First of all, I know this is a bad solution and I shouldn't be doing this.
Background: Feel free to skip
However, I need a quick fix for a live system. We currently have a data structure which serialises itself to a string by creating "xml" fragments via a series of string builders. Whether this is valid XML I rather doubt. After creating this xml, and before sending it over a message queue, some clean-up code searches the string for occurrences of the xml declaration and removes them.
The way this is done (iterate every character doing indexOf for the <?xml
) is so slow its causing thread timeouts and killing our systems. Ultimately I'll be trying to fix this properly (build xml using xml documents or something similar) but for today I need a quick fix to replace what's there.
Please bear in mind, I know this is a far from ideal solution, but I need a quick fix to get us back up and running.
Question
My thought to use a regex to find the declarations.
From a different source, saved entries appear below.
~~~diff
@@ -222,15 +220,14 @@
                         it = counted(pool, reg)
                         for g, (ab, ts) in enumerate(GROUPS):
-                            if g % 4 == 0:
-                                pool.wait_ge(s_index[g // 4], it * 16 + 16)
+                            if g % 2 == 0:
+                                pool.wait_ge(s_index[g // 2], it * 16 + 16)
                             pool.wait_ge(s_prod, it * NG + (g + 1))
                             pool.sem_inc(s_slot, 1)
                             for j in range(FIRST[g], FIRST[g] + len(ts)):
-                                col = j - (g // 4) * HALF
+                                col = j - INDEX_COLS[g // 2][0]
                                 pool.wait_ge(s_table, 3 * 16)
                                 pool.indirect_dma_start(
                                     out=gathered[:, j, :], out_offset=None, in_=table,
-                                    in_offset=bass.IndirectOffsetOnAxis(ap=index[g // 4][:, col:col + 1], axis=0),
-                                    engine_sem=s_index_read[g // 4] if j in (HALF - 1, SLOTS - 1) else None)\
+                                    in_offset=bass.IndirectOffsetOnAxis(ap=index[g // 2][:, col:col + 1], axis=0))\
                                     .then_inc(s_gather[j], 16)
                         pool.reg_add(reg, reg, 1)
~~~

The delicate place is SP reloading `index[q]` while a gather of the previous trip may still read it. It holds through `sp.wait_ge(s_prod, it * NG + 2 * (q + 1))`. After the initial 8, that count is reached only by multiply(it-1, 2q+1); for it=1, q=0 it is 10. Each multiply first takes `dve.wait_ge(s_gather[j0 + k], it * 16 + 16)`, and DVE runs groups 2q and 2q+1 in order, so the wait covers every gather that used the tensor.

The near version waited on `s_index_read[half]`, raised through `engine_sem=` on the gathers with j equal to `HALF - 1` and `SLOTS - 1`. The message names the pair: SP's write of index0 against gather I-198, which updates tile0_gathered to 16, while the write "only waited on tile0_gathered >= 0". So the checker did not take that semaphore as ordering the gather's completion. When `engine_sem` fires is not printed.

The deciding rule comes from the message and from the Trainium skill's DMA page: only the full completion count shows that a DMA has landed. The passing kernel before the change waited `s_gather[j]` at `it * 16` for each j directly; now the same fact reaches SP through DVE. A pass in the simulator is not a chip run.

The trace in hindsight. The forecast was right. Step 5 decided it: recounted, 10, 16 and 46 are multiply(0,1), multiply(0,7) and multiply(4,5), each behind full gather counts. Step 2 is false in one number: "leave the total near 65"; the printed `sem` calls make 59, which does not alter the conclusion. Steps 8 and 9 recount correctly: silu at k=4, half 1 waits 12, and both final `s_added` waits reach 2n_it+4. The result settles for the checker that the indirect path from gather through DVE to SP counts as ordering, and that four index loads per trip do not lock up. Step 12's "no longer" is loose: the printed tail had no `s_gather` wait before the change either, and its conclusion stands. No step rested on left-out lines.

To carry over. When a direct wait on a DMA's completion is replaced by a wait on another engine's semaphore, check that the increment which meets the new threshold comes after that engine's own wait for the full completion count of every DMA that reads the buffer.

I was planning on: <\?xml.*?>
, then using Regex.Replace(input, string.empty)
to remove.
Could you let me know if there are any glaring problems with this regex, or whether just writing it in code using string.IndexOf("<?xml")
and string.IndexOf("?>")
pairs in a (much saner) loop is better.
EDIT I need to take care of newlines.
Would: <\?xml[^>]*?>
do the trick?
EDIT2
Thanks for the help. Regex wise <\?xml.*?\?>
worked fine. I ended up writing some timing code and testing both using ar egex, and IndexOf()
. I found, that for our simplest use case, JUST the declaration stripping took:
- Nearly a second as it was
- .01 of a second with the regex
- untimable using a loop and
IndexOf()
So I went for IndexOf()
as it's easy a very simple loop.